Existe um princípio a ser aprendido do estudo das origens biológicas do raciocínio moral. É que, afora os preceitos éticos mais claros, como a condenação da escravidão, abusos das crianças e genocídio, que todos concordam que devem ser combatidos em toda parte sem exceção, existe um domínio indeterminado maior intrinsecamente difícil de navegar. A declaração de preceitos e julgamentos éticos sobre esse domínio requer uma compreensão plena de por que nos importamos com essa questão, e isso inclui a história biológica das emoções envolvidas. Essa investigação não foi realizada. Na verdade, raramente chega a ser imaginada.

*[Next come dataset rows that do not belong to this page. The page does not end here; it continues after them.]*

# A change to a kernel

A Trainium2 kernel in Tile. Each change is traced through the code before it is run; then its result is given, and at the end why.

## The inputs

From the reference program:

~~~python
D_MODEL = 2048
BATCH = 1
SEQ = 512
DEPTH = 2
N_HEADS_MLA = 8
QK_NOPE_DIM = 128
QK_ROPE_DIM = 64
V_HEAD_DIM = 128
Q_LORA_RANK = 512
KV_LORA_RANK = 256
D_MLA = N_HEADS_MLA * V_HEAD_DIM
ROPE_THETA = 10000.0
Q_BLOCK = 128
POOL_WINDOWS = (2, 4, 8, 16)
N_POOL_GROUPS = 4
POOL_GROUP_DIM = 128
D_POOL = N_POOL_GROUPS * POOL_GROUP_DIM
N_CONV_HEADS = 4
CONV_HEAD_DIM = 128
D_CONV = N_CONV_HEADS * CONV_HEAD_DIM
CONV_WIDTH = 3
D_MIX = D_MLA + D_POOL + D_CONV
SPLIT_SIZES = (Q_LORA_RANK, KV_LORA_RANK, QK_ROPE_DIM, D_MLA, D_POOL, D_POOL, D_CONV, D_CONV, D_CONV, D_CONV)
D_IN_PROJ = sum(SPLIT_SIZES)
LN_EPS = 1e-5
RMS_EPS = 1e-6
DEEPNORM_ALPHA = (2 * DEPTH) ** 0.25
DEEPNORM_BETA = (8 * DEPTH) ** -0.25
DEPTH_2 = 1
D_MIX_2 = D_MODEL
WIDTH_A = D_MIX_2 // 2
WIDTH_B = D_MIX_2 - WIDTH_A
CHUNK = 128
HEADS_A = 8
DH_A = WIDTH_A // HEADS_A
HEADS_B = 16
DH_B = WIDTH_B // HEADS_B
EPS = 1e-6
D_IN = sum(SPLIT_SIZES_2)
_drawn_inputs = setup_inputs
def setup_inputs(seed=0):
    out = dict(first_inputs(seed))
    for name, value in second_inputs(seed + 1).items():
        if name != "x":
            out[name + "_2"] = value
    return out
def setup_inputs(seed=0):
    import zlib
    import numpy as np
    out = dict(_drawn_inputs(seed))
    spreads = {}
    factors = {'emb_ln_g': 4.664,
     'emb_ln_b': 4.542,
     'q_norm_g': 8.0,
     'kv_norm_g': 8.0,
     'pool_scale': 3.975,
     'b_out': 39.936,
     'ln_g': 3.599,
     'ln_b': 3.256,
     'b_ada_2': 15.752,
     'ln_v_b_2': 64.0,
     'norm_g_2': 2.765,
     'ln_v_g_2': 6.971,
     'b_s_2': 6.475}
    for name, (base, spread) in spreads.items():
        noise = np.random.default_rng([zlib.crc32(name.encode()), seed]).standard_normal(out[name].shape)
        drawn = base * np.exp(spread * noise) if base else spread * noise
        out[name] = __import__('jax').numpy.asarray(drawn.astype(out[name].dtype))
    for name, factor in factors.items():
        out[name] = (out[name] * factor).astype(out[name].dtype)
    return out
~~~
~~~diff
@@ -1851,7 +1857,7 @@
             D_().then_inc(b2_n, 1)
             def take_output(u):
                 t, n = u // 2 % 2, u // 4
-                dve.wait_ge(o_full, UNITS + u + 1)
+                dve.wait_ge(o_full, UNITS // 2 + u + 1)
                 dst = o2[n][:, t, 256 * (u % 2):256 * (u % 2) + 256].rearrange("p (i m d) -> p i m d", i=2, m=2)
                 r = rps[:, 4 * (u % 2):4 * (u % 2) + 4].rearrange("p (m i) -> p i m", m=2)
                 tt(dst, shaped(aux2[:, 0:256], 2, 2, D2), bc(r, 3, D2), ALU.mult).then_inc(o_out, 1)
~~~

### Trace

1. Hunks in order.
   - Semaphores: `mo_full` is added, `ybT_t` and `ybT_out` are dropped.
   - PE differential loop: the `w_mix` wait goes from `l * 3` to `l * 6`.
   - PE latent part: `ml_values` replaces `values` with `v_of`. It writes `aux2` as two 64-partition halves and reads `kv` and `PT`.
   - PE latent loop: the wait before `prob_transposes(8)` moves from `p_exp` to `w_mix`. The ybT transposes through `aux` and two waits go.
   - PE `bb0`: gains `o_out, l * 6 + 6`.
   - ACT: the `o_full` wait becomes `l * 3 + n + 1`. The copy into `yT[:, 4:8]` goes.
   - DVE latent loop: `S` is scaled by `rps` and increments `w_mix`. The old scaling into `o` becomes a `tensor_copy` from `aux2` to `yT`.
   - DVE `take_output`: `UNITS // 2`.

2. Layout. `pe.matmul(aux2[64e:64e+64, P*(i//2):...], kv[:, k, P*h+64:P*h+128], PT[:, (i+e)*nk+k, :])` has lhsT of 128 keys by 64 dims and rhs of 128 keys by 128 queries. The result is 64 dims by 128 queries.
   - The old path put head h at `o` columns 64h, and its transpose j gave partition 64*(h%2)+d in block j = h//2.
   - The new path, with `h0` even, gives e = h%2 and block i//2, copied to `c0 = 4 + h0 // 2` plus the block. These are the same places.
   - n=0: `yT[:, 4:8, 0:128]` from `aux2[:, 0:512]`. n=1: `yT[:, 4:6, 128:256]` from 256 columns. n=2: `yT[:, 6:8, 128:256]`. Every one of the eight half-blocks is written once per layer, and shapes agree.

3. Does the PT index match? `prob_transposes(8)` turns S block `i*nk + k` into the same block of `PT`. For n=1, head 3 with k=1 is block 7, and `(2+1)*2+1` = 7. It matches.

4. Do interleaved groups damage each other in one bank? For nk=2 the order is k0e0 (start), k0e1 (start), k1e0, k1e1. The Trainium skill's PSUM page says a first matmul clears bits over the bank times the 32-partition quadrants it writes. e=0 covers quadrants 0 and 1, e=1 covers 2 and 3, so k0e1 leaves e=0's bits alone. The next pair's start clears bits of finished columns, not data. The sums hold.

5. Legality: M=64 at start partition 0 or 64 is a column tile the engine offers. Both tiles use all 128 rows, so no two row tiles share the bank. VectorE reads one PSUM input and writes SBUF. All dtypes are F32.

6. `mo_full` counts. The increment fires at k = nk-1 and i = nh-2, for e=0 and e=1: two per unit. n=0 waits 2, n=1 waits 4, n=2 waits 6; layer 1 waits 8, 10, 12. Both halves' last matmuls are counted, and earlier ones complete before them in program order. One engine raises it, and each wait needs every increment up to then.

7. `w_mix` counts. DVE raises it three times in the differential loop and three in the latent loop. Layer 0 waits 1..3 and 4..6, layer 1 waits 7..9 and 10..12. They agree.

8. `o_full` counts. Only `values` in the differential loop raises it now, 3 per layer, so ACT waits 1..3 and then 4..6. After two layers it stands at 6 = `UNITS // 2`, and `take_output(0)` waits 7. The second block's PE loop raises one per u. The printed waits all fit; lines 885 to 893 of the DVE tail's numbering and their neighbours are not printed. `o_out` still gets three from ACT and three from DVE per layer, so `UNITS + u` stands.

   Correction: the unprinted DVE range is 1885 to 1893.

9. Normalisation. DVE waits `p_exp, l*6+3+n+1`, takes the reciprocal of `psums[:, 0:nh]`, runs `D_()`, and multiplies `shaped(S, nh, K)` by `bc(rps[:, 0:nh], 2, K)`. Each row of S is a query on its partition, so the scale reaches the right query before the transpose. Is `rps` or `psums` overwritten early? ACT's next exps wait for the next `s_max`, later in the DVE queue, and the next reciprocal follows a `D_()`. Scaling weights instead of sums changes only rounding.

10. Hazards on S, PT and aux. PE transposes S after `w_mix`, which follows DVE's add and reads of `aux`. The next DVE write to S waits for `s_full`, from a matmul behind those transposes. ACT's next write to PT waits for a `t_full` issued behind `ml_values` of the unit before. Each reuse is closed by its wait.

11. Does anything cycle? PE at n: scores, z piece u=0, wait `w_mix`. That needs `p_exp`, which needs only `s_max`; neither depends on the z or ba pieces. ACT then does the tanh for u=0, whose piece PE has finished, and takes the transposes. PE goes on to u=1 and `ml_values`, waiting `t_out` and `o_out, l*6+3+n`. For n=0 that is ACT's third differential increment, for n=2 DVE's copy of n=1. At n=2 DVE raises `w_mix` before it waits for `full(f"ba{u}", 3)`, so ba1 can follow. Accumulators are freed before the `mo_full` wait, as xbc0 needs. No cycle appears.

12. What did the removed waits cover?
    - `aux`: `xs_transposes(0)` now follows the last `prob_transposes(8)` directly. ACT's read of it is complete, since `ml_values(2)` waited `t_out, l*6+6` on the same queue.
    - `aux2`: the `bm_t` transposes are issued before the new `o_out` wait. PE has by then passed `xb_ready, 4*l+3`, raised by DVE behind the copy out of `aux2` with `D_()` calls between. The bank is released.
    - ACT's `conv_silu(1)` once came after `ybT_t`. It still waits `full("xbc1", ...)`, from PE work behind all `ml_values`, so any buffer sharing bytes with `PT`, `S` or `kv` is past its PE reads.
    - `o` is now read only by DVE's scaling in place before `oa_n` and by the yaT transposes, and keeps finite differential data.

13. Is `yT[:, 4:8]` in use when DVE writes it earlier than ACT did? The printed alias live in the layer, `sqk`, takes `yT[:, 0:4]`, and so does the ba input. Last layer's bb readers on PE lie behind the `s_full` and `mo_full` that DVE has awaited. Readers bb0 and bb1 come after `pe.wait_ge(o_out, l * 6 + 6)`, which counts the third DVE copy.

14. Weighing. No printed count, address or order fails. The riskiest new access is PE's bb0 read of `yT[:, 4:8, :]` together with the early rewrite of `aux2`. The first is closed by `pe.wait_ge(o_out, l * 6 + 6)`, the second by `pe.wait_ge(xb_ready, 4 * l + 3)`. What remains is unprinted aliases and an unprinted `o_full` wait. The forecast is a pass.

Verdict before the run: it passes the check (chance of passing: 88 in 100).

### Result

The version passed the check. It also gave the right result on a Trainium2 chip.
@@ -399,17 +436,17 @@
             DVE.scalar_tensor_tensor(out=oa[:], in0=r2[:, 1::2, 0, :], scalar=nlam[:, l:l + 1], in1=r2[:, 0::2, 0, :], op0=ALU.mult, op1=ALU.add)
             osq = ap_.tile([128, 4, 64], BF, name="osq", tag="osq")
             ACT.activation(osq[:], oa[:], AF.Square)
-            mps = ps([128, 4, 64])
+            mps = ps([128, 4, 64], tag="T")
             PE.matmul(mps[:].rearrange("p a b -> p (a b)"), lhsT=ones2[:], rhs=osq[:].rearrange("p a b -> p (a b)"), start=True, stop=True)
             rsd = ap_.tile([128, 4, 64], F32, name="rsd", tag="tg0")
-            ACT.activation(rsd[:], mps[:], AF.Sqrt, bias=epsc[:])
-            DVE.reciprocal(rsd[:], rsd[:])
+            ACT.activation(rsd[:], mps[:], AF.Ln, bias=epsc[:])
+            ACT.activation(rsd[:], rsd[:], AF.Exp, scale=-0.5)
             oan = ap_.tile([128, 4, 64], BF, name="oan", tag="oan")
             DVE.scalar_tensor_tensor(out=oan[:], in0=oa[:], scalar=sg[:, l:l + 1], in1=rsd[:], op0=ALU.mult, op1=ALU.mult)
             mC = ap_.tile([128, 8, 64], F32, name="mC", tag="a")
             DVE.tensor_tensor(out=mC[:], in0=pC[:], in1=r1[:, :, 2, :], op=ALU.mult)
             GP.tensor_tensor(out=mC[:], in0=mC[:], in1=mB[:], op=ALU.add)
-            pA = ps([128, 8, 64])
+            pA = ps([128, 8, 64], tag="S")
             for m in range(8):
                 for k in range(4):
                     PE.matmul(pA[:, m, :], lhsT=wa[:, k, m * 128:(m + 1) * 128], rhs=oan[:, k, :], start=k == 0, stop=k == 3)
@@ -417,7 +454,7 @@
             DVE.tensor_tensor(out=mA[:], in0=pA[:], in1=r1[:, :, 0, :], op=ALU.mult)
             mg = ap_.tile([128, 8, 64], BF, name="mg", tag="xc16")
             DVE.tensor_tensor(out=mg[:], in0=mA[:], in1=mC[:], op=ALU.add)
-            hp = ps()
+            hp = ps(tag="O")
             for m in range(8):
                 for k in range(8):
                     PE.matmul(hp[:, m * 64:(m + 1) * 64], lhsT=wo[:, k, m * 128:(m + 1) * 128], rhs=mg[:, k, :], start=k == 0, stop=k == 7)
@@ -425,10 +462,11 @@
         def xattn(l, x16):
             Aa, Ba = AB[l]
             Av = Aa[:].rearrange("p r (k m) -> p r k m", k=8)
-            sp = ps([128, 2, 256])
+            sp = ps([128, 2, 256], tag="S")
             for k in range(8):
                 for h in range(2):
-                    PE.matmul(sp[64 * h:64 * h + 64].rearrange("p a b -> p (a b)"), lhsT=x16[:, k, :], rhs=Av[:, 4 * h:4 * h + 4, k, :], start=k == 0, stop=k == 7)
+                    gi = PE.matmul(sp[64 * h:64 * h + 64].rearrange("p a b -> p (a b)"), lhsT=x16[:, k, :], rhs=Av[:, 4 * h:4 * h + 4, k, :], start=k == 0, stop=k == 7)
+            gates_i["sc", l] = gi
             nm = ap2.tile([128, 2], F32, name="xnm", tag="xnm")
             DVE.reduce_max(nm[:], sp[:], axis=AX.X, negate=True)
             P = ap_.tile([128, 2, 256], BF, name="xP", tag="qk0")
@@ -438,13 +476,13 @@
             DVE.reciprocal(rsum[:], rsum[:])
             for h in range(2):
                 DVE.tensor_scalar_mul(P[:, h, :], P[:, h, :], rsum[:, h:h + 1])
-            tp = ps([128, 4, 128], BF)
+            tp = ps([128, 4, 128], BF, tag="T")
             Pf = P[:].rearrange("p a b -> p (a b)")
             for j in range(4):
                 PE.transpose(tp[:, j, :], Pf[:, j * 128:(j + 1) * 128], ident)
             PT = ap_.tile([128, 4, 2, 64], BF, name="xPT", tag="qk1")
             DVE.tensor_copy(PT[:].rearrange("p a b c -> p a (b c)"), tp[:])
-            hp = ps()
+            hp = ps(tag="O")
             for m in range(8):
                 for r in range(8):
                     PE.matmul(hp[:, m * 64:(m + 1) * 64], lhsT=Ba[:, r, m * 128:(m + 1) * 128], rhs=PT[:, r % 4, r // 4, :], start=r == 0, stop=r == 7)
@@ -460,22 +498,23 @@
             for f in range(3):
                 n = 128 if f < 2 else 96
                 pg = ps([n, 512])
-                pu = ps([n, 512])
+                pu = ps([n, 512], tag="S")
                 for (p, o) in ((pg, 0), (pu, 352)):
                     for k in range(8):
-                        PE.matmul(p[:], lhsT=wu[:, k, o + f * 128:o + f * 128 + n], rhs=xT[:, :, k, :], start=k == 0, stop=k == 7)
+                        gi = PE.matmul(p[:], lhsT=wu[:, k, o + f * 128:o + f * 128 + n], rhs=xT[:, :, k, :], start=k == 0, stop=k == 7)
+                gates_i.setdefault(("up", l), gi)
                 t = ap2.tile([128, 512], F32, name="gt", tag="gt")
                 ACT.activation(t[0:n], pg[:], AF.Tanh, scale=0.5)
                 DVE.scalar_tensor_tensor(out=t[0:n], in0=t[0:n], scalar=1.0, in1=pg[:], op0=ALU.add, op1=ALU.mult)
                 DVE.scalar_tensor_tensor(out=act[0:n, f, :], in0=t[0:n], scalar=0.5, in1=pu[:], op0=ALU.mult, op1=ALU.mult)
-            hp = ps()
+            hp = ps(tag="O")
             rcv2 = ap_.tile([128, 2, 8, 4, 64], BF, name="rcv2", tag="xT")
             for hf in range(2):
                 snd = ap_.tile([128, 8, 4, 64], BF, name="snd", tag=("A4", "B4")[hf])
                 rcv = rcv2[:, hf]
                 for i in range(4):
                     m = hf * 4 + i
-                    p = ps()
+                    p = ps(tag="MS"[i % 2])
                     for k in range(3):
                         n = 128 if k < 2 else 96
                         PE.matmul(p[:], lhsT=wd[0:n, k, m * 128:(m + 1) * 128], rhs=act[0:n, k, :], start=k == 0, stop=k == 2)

Com uma autocompreensão maior, como nos sentiremos sobre a moralidade e a honra? Não tenho dúvida de que em muitos casos, talvez na grande maioria deles, os preceitos compartilhados por quase todas as sociedades hoje resistirão ao teste do realismo baseado na biologia. Outros, como a proibição da contracepção artificial, a condenação da preferência homossexual e os casamentos forçados de meninas adolescentes, não resistirão. Qualquer que seja o resultado, parece claro que a filosofia ética se beneficiará de uma reconstrução de seus preceitos baseada na ciência e na cultura. Se essa compreensão maior corresponde ao “relativismo moral” tão fervorosamente desprezado pelos fanáticos, não se pode fazer nada.